AR - Ainda falta muito para a conclusão desse trabalho?
       O que fizemos ainda é muito pouco. Temos grandes espaços para explorar. Gostaríamos de ir para Mutuns. Já fizemos até um diagnóstico de lá. E o que nos chamou a atenção foi a casa de fazenda de Tertuliano Guedes de Pinho, que, com as modificações dos terrenos que estão ocorrendo, como construções de uma vila popular pela prefeitura, pode sofrer algum abalo na estrutura. Alí é uma casa-fazenda referencial tanto para a história da cidade, que Tetuliano Guedes representou, como também a forma construtiva.

AR - Como a comunidade pode participar desse processo de resgate da memória cultural?
       O primeiro passo é observar os atos lesivos, como a destruição do patrimônio, procurando os meios de comunicação e a própria universidade para receber orientação de como se deve proceder e também, o que considero muito importante, é se interessar pela história da cidade. Se a gente desconhece a história, desconhece o significado de um prédio, uma casa, enfim.

AR - O Cedoc também desenvolve projetos como o Emeroteca Regional, com o banco de dados dos periódicos da região e a implantação de arquivos públicos, não?

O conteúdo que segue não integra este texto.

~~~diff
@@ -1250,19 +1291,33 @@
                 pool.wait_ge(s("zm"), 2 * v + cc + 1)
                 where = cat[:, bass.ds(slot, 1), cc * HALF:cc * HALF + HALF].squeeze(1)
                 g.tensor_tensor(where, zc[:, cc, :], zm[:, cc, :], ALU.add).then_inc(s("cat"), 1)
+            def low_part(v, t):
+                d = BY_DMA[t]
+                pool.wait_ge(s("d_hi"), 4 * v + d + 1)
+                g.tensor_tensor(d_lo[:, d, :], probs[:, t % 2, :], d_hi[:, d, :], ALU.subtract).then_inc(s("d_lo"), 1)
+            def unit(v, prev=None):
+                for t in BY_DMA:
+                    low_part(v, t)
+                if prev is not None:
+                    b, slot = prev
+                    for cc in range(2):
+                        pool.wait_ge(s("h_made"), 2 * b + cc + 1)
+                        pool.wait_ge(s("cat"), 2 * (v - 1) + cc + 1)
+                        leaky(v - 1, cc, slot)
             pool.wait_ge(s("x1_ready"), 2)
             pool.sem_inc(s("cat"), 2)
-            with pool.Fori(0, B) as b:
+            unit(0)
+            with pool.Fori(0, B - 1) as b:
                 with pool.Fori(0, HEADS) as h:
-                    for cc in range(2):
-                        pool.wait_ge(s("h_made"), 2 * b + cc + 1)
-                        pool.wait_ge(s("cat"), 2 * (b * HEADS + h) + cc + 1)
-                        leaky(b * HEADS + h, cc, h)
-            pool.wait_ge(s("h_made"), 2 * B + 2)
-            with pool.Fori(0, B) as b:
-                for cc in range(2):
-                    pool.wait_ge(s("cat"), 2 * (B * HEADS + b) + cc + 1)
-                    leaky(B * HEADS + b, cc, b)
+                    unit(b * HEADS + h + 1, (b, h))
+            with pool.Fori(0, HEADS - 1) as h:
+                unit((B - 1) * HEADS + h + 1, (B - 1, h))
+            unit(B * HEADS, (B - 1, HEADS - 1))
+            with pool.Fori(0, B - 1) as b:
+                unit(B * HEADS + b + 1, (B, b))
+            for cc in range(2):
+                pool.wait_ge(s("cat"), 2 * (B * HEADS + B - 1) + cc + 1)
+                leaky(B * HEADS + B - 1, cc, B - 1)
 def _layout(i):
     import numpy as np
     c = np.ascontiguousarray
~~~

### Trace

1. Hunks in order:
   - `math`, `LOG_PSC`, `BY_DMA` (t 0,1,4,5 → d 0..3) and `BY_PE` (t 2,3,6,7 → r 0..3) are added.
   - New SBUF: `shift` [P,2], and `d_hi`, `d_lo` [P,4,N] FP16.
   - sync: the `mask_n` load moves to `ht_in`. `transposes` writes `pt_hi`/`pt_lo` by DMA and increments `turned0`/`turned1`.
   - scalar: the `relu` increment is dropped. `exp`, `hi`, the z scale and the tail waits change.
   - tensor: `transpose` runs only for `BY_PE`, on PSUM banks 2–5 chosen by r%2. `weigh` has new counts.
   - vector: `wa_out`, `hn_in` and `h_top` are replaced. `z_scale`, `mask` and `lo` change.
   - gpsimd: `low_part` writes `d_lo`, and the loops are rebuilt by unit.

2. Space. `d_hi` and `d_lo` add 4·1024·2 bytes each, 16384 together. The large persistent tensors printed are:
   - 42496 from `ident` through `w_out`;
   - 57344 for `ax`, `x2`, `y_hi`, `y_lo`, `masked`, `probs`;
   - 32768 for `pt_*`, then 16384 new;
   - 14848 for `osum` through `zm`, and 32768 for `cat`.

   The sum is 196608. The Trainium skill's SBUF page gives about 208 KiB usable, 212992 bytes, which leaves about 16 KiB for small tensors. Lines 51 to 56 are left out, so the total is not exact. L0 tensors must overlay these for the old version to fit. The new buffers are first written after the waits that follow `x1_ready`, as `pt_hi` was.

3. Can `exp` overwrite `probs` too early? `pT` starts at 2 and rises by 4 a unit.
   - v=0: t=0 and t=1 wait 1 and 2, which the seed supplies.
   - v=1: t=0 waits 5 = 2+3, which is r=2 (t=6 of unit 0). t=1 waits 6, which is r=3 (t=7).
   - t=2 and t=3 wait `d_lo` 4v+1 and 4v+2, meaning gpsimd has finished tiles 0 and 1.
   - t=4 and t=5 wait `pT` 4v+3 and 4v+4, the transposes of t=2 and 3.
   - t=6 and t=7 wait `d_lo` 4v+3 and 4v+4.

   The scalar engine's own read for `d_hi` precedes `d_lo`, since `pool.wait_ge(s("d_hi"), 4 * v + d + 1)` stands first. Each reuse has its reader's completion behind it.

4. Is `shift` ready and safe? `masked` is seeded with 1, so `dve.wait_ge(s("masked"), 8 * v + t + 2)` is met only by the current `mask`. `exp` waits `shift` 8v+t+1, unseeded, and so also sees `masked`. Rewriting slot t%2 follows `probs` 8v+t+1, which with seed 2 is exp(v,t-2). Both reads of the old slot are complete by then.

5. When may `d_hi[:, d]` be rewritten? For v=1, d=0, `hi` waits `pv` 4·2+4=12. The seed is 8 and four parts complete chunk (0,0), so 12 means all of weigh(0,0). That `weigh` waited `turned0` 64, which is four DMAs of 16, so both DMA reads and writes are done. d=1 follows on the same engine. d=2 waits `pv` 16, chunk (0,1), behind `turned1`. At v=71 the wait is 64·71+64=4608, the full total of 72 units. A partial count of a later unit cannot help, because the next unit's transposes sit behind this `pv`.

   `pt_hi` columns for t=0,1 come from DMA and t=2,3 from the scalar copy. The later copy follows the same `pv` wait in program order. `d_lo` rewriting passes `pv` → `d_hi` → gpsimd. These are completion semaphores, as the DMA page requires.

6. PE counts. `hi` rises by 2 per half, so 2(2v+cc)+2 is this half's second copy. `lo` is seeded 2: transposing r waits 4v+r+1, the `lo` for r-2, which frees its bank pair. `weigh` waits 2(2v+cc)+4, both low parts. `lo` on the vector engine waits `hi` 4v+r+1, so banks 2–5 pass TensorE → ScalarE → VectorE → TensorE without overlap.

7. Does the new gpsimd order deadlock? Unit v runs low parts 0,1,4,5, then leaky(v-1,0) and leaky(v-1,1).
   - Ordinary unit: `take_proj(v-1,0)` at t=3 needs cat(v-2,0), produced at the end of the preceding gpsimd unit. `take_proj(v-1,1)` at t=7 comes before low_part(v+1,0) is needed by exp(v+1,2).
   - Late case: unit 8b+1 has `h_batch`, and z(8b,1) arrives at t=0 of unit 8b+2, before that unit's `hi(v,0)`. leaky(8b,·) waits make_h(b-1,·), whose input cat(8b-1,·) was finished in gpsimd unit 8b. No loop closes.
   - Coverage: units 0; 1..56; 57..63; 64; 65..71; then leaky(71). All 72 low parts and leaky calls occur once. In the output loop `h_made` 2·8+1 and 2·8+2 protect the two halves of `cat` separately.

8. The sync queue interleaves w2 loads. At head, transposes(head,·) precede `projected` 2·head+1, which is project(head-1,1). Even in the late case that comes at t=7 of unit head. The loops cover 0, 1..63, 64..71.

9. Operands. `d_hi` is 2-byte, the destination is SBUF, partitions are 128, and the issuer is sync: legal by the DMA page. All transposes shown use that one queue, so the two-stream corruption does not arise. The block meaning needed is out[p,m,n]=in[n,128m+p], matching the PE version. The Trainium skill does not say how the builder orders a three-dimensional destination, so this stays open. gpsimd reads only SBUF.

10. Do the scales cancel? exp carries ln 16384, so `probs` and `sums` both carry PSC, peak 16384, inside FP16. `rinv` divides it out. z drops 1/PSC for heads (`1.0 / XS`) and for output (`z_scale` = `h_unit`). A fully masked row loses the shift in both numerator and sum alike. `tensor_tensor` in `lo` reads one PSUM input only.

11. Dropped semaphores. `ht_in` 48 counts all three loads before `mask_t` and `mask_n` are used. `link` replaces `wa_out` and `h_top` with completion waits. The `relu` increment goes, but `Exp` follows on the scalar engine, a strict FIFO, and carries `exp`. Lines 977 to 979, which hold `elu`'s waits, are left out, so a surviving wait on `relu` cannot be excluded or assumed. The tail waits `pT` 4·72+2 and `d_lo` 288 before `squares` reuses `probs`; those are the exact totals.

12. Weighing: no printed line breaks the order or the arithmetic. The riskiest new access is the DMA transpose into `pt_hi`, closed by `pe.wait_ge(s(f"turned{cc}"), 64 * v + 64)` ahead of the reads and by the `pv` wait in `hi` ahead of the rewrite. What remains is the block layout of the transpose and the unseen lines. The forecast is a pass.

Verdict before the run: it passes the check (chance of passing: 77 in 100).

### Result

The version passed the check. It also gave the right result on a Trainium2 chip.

       Temos a Emeroteca funcionando, até porque os jornais são uma boa fonte inesgotável de pesquisa e resgate. E a implantação de Arquivos Públicos é um amplo projeto que conta com a Fundação Cultural Pedro Calmon. Já temos arquivos públicos em Itabuna, Canavieiras, Ilhéus, Una, Ipiaú. É importante cada município ter seu arquivo para o planejamento e as decisões do prefeito. Depois, o cidadão precisa de um Arquivo organizando da sua vida. Quem foi funcionário, quem pagou IPTU... e a própria comunidade vai encontrar alí a história da cidade, através de leis e decretos. O arquivo municipal tem três funções: a jurídica, a administrativa e a científica. É um documento muito importante que deve ser preservado. Como toda a história de uma cidade.